Conclusion: Linezolid-resistant/intermediate E. faecalis associated with urinary tract infections of patients in this hospital setting from China might be explained by the high carriage frequency of optrA genes and moreover, indwelling catheter and trachea cannula should be considered as the independent predictors of linezolid-resistant/intermediate E. faecalis infections. The transmission mechanism of linezolid-resistant/intermediate E. faecalis in this hospital setting should be further studied.
Enterococcus faecalis has been widely considered as the commensal inhabitants of the intestinal tract of both humans and animals (1). E. faecalis is the most prevalent species of Enterococcus genus that is isolated from the clinical specimens among human hosts with a series of infectious diseases, such as sepsis, abdominal infections, endocarditis, cholecystitis, peritonitis, and neonatal meningitis (2). Moreover, E. faecalis has been regarded as one of the major pathogens from patients with the urinary tract infection (UTI) in clinics worldwide (3, 4). Because of the inherent resistance of E. faecalis to several antibiotic agents and their natural competence for acquired resistance, the treatment difficulty of E. faecalis infections has gradually increased in recent years (5). Linezolid, the first synthetic antimicrobial agent of oxazolidinone class, inhibits the initial ribosome assembly and protein synthesis of multiple gram-positive bacteria species by targeting the 50S ribosome subunits and impacting its binding affinity with formylmethionyl-tRNA (6). Due to its broad antimicrobial spectrum, linezolid has been widely used as one of the most important options for the treatment of infectious diseases caused by multi-drug resistant gram-positive pathogens, especially including methicillin-resistant Staphylococcus aureus (MRSA), vancomycin-resistant enterococci (VRE), penicillin-resistant streptococci and mycobacteria (7).

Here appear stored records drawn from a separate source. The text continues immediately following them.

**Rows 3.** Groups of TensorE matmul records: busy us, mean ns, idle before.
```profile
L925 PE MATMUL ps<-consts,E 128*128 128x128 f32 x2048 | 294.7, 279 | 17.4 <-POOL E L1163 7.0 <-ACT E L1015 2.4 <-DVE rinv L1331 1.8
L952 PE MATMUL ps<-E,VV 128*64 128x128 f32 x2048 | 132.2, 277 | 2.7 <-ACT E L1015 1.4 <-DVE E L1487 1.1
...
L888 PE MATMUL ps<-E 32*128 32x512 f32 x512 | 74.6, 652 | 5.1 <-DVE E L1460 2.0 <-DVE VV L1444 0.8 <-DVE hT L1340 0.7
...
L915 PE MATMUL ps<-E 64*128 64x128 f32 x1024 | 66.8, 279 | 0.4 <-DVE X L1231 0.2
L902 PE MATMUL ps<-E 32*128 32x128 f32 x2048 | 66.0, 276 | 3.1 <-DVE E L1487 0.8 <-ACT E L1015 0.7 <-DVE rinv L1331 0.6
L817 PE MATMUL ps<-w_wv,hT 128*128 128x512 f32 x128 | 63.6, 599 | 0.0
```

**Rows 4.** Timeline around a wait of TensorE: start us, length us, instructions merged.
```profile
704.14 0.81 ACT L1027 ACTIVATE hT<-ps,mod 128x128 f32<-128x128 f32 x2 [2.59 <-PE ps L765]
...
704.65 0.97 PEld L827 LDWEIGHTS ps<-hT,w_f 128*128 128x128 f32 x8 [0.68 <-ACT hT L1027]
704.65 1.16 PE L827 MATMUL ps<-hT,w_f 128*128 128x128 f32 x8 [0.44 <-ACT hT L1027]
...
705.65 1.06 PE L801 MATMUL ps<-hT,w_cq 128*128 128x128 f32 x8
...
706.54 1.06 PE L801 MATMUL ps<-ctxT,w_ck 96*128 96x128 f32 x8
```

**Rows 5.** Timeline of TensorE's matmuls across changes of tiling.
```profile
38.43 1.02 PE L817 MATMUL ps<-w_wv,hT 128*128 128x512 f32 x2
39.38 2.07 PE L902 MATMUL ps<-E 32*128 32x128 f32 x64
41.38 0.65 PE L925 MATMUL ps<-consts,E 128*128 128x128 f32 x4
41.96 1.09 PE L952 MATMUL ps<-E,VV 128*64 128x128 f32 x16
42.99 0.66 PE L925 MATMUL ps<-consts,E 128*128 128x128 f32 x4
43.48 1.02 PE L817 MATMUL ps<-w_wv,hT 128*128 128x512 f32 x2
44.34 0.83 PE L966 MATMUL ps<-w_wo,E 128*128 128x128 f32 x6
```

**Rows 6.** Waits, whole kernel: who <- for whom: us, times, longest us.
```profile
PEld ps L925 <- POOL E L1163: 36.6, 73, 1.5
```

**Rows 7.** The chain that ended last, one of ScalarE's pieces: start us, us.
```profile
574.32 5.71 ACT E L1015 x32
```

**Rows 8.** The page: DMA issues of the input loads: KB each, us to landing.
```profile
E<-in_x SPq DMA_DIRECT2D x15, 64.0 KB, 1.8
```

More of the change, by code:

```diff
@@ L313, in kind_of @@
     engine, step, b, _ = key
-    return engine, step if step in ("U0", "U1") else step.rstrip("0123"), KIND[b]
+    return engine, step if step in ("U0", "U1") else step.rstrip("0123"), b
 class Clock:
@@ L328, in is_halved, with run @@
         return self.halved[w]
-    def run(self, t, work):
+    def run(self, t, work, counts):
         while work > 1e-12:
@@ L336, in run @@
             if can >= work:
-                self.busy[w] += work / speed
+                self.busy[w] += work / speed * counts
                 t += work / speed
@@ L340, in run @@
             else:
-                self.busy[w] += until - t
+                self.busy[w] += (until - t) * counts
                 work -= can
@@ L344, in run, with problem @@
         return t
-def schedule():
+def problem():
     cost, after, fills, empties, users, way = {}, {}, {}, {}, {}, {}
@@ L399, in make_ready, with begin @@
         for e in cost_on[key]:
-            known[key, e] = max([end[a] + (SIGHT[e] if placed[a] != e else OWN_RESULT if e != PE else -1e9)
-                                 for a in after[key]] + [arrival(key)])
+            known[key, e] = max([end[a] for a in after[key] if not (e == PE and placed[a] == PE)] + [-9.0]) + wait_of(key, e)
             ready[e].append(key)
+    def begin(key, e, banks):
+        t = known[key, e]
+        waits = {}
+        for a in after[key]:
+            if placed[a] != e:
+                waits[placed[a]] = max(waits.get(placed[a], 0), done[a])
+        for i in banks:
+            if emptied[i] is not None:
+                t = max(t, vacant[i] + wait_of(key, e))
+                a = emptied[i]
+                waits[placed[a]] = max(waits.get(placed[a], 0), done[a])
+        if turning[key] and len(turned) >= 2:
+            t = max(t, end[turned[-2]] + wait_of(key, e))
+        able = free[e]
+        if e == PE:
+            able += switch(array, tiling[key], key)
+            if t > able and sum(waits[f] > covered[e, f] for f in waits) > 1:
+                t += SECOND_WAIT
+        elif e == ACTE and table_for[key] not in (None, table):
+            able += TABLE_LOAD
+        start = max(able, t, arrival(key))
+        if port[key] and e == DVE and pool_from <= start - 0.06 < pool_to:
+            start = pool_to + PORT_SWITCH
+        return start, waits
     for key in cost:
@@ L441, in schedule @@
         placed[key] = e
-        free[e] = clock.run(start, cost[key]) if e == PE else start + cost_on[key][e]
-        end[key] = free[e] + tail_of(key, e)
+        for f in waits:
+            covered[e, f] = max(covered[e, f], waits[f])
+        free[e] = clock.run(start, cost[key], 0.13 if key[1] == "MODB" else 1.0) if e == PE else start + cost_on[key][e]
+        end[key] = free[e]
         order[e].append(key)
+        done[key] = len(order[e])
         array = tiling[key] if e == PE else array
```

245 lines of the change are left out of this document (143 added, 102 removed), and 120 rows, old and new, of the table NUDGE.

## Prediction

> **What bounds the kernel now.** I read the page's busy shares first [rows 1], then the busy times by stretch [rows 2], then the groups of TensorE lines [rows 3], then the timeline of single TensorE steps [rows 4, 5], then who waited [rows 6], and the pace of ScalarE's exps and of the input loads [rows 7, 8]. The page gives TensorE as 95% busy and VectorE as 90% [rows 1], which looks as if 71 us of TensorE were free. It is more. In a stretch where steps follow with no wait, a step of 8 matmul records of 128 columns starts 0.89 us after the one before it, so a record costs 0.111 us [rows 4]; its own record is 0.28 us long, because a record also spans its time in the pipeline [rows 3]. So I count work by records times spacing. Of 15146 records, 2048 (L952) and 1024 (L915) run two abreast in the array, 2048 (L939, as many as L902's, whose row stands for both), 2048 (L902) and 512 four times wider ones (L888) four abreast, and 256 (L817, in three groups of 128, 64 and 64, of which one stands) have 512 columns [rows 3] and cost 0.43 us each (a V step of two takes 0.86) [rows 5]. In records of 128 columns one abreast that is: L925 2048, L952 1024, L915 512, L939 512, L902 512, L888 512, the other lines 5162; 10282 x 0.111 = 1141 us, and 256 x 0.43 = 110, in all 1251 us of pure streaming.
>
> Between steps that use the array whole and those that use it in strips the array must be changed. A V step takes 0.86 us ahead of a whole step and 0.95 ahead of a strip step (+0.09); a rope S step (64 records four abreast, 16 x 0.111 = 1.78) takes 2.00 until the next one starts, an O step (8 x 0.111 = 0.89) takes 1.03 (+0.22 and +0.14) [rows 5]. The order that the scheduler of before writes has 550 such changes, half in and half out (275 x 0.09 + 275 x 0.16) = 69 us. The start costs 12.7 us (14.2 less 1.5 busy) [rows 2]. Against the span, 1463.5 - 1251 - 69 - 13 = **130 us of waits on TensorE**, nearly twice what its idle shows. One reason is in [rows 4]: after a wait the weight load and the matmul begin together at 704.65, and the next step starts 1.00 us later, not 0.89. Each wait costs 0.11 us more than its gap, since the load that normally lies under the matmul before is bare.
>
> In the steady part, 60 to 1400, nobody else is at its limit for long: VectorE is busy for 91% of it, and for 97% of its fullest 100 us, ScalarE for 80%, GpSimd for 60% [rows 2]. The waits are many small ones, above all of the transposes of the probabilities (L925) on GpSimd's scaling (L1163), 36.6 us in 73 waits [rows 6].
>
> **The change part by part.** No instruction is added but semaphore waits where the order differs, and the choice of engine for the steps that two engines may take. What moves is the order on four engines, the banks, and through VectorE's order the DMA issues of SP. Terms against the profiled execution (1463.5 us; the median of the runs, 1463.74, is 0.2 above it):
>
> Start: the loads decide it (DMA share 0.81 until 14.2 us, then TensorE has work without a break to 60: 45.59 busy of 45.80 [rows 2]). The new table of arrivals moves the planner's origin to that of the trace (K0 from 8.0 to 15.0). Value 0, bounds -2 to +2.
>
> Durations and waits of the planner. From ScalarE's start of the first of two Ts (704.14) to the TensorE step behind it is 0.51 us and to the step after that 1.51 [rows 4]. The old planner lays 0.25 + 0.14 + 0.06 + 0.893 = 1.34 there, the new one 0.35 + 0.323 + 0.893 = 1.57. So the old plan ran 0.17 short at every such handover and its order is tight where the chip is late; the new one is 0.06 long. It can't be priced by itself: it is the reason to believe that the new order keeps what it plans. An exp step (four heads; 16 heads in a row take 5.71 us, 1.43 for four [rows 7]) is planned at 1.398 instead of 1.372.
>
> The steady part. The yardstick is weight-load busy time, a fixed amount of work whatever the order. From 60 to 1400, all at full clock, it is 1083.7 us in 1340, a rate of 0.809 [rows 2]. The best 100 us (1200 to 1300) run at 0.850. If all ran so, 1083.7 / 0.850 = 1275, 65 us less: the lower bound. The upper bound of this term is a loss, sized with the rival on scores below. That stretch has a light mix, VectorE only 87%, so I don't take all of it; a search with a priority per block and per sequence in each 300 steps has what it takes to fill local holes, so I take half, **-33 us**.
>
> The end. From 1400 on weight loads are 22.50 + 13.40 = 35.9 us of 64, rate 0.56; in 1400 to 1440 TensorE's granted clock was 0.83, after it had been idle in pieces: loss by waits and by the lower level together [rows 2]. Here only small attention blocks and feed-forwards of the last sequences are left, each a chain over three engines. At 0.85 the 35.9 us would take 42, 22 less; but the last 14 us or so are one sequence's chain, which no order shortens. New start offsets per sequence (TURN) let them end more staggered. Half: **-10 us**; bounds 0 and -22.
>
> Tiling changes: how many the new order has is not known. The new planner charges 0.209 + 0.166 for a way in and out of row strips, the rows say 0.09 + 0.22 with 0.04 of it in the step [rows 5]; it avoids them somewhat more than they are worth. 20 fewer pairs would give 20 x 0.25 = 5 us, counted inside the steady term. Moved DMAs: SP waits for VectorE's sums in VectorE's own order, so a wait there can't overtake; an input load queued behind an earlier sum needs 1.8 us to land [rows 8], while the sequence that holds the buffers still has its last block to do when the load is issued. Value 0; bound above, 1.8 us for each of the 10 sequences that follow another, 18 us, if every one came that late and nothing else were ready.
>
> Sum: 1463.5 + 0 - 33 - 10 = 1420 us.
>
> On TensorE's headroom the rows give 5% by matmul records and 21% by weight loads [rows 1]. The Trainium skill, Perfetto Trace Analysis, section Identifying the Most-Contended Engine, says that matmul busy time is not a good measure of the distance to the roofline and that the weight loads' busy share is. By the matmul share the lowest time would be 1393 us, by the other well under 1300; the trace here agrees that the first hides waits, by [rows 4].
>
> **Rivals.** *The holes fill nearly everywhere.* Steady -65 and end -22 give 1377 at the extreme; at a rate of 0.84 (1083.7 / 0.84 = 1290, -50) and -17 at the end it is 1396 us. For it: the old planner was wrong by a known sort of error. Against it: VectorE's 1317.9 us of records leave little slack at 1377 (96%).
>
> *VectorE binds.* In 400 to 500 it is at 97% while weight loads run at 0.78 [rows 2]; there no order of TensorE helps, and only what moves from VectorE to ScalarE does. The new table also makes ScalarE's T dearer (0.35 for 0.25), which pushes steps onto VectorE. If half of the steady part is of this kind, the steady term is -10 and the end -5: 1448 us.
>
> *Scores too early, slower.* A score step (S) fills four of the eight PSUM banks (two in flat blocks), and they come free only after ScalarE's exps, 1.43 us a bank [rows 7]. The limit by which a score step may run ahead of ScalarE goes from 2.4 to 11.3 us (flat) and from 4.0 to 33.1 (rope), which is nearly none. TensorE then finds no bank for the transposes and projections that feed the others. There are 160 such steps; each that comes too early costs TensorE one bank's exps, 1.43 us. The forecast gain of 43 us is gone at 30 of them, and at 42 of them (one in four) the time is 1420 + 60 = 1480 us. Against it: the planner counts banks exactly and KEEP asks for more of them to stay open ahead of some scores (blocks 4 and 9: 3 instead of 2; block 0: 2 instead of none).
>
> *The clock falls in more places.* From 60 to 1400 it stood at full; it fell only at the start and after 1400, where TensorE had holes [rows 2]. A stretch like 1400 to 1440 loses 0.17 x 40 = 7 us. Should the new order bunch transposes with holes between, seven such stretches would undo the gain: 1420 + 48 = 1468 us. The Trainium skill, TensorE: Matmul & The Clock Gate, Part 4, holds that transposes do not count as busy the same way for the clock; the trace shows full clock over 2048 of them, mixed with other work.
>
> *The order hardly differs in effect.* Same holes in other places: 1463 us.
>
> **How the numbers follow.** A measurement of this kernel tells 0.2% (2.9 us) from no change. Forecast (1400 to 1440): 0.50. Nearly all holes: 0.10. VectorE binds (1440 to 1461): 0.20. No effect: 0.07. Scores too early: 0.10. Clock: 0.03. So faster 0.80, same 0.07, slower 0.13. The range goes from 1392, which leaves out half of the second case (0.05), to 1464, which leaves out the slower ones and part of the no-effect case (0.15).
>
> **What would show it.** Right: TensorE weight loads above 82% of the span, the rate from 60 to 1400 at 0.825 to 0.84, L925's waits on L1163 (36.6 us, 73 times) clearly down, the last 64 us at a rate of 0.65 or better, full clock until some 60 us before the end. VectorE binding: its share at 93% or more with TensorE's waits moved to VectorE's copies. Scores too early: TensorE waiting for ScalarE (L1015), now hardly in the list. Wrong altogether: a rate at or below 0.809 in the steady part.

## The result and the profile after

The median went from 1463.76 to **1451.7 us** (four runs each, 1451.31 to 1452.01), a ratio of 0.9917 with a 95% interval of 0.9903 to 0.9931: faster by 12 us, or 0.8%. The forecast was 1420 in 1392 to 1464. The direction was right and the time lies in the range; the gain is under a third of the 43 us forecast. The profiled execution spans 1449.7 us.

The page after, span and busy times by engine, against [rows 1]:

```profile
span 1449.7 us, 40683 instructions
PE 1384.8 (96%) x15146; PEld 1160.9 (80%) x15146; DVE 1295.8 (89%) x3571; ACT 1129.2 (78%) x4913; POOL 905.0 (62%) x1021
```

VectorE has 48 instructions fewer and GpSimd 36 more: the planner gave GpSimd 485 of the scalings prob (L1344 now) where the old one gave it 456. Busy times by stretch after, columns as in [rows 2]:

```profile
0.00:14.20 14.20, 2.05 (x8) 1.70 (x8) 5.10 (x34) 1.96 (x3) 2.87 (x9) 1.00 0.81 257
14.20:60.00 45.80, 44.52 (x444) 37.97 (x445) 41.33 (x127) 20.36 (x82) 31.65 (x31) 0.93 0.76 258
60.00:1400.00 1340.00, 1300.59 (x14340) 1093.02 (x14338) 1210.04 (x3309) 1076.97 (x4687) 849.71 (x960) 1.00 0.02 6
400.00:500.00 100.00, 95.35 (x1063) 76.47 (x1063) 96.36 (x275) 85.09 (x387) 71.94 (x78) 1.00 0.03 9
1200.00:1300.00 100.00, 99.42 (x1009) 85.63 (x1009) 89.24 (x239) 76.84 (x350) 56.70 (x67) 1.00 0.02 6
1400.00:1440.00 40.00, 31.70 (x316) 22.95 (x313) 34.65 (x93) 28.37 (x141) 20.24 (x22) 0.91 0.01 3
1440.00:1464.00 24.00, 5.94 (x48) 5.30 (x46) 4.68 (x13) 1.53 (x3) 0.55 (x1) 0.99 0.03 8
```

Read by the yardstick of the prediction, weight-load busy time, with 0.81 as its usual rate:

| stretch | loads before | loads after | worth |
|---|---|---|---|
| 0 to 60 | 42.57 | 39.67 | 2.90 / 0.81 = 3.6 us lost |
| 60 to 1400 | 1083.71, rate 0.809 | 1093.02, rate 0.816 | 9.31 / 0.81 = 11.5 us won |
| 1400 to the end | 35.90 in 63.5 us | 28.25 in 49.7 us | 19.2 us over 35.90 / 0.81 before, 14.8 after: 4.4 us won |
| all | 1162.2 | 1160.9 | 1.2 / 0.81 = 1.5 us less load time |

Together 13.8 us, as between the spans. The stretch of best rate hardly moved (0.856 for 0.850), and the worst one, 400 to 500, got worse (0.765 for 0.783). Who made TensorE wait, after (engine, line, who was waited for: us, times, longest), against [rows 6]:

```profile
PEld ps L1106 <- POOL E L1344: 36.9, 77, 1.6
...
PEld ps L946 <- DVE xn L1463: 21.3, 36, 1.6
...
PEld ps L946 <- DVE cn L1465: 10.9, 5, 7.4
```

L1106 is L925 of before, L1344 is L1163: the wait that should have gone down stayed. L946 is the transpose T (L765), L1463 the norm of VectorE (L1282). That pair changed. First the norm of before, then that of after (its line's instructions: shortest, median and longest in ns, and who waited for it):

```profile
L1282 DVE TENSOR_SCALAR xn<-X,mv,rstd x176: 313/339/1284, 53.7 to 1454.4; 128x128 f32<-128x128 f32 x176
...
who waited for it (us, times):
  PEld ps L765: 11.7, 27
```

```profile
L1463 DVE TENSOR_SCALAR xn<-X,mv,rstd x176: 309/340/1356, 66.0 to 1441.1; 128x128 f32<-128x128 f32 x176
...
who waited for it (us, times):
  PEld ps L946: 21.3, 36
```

In recent years, with the widespread application of linezolid in clinics, the gradual increasing reports of linezolid resistant gram-positive pathogens highlights the enhanced risk of linezolid resistance transmission (8, 9). Our previous data indicated the possible presence of high frequency of linezolid resistance in E. faecalis clinical isolates. However, the frequency and clinical significance of linezolid-resistant/intermediate E. faecalis in patients with UTI remains elusive (10).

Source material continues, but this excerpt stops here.